Christine Benz: Hi, I'm Christine Benz for Morningstar.com. You have until April 15 to fund an IRA for the 2009 tax year, so all this week I'm talking to some of Morningstar's experts to get their best idea for investments to put within an IRA. Today I'm joined here by Paul Larson. Paul is an equity strategist and also editor of Morningstar StockInvestor. Paul, thanks for being here.
Paul Larson: Thanks for having me.
Benz: Paul, we've recently seen in the past couple of weeks a lot of stocks drop out of 4- and 5-star territory. The analysts think the universe is pretty fairly valued overall. But you've brought us a stock pick that you think still has some pretty good upside potential from here.
Larson: You're absolutely right. The universe of wide-moat, 5-star stocks has dramatically thinned in recent months. But there is one wide-moat, 5-star stock that I think is still attractive, and that is the world's largest oil company, ExxonMobil.
Benz: Tell us why you like it, and why you think there still may be some upside potential.
Larson: In the oil industry, when you look at returns on invested capital, overall profitability, scale is definitely correlated to that.Read Full Transcript
Benz: Big is better.
Larson: The "big is better" rule of thumb. And Exxon is by far the largest oil company, and the most efficient. I also like the fundamental factor that if we do get inflation here in the United States, this is a company that is exposed to oil and, increasingly, natural gas prices, and so this is quasi-inflation-protected investment.
Benz: So as prices go up, it's able to participate from those price gains, so investors in turn enjoy that price appreciation as well.
Larson: You're absolutely right. And, frankly, the valuation is interesting. Our fair value estimate is $87, and the stock is in the high $60s and has been languishing in the high $60s for several months now. It has not necessarily participated in the market rally. And so I think that this is one that the rally has left behind, and I think there's still some value to be realized here.
Benz: One risk with any company that is exposed to the commodity price cycle is that prices could go down, or that it'll be swung around by whatever is happening in the prices of these various energy products. Talk about ExxonMobil from that standpoint, and whether you perceive to be a risk there.
Larson: You're absolutely right that they are exposed to commodity prices, but there are some hedges that Exxon has.
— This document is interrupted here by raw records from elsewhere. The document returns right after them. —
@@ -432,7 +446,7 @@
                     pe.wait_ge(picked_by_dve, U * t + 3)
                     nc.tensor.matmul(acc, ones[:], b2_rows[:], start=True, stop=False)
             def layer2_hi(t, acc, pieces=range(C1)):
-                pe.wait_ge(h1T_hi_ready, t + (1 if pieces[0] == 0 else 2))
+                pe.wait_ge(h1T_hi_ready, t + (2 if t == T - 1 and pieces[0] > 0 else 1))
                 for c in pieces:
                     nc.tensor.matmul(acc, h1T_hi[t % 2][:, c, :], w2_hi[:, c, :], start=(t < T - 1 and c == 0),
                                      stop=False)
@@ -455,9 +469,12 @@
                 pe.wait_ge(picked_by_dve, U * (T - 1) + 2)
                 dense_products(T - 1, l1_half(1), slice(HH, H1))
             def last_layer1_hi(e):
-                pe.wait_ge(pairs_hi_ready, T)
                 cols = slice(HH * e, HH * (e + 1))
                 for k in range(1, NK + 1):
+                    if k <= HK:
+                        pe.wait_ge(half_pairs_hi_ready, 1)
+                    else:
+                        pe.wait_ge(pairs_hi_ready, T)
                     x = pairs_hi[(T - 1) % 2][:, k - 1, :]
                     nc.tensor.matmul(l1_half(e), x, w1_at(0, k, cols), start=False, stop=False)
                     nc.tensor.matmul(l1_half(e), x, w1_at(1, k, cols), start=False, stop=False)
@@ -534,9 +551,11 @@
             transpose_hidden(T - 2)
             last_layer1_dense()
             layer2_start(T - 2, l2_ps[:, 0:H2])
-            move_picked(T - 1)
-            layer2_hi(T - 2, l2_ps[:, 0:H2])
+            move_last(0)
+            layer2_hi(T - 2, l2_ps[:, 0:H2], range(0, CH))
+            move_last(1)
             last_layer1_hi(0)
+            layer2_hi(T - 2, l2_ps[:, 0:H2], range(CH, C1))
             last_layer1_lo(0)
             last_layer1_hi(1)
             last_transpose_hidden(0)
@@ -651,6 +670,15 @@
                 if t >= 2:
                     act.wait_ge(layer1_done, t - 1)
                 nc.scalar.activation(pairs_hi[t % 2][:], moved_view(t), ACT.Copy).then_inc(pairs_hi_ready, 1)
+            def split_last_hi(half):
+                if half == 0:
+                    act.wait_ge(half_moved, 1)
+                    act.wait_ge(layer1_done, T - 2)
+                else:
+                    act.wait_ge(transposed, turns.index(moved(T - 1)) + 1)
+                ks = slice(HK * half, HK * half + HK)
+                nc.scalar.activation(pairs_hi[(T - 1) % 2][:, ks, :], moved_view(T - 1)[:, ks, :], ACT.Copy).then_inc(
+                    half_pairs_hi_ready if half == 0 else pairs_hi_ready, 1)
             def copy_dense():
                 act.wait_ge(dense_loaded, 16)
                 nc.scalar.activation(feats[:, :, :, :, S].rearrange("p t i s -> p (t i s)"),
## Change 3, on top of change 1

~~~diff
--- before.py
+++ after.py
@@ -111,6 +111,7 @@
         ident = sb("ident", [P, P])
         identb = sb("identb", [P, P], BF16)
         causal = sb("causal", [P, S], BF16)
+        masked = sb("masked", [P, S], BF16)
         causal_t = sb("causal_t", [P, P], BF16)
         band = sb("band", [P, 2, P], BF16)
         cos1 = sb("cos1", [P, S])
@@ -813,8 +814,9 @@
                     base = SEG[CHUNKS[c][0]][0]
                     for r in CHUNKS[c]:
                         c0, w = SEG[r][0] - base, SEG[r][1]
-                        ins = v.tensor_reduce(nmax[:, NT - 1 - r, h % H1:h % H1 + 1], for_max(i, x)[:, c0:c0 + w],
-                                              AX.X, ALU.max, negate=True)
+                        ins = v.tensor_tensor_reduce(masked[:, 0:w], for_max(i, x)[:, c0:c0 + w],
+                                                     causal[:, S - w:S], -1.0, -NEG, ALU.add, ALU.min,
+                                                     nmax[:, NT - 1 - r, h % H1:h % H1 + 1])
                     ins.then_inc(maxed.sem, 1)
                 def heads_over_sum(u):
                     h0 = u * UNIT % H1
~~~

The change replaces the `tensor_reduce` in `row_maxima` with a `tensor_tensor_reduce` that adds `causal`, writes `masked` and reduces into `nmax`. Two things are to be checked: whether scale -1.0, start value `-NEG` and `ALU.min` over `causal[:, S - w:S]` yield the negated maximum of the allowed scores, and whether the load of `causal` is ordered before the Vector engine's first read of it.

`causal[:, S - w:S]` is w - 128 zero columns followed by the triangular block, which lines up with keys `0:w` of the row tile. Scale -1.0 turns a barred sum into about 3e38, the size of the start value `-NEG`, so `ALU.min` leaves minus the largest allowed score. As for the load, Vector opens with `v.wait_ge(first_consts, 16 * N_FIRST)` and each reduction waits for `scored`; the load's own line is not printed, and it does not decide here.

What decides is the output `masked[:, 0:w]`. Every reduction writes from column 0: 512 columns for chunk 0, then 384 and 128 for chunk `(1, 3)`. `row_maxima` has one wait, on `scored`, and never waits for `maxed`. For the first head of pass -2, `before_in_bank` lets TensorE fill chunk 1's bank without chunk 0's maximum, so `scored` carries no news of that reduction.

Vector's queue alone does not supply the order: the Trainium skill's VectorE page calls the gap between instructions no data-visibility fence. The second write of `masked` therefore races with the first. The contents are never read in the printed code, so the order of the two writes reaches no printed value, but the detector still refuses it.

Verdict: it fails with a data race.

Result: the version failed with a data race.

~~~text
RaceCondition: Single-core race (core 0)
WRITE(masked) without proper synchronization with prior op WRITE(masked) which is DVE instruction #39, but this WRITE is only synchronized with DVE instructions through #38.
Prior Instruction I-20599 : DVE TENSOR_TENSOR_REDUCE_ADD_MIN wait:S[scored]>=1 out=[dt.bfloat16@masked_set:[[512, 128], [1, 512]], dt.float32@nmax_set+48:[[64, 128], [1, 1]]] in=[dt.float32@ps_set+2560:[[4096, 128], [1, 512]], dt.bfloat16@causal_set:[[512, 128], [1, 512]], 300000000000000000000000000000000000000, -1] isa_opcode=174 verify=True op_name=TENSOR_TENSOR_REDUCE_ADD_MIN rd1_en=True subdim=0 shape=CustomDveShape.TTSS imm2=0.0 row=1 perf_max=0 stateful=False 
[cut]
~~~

One, they have a very significant refining operation, and that actually tends to do better in lower commodity priced environments. But I also think that the balance sheet is another big plus here. This is a AAA-rated company, both by us here at Morningstar, as well as the other major credit rating agencies.
This is a company that has a net cash position, beside having a balance sheet that has over $100 billion in assets. So you do have all those hard assets placed around the world, sitting behind your investment.
Benz: OK, Paul, thank you. It sounds like an interesting blue chip idea, and possibly a chance to get in at what still might be a decent time. We appreciate you sharing the idea with us today.
Larson: Thanks for having me.
Benz: Thanks for watching. I'm Christine Benz for Morningstar.com.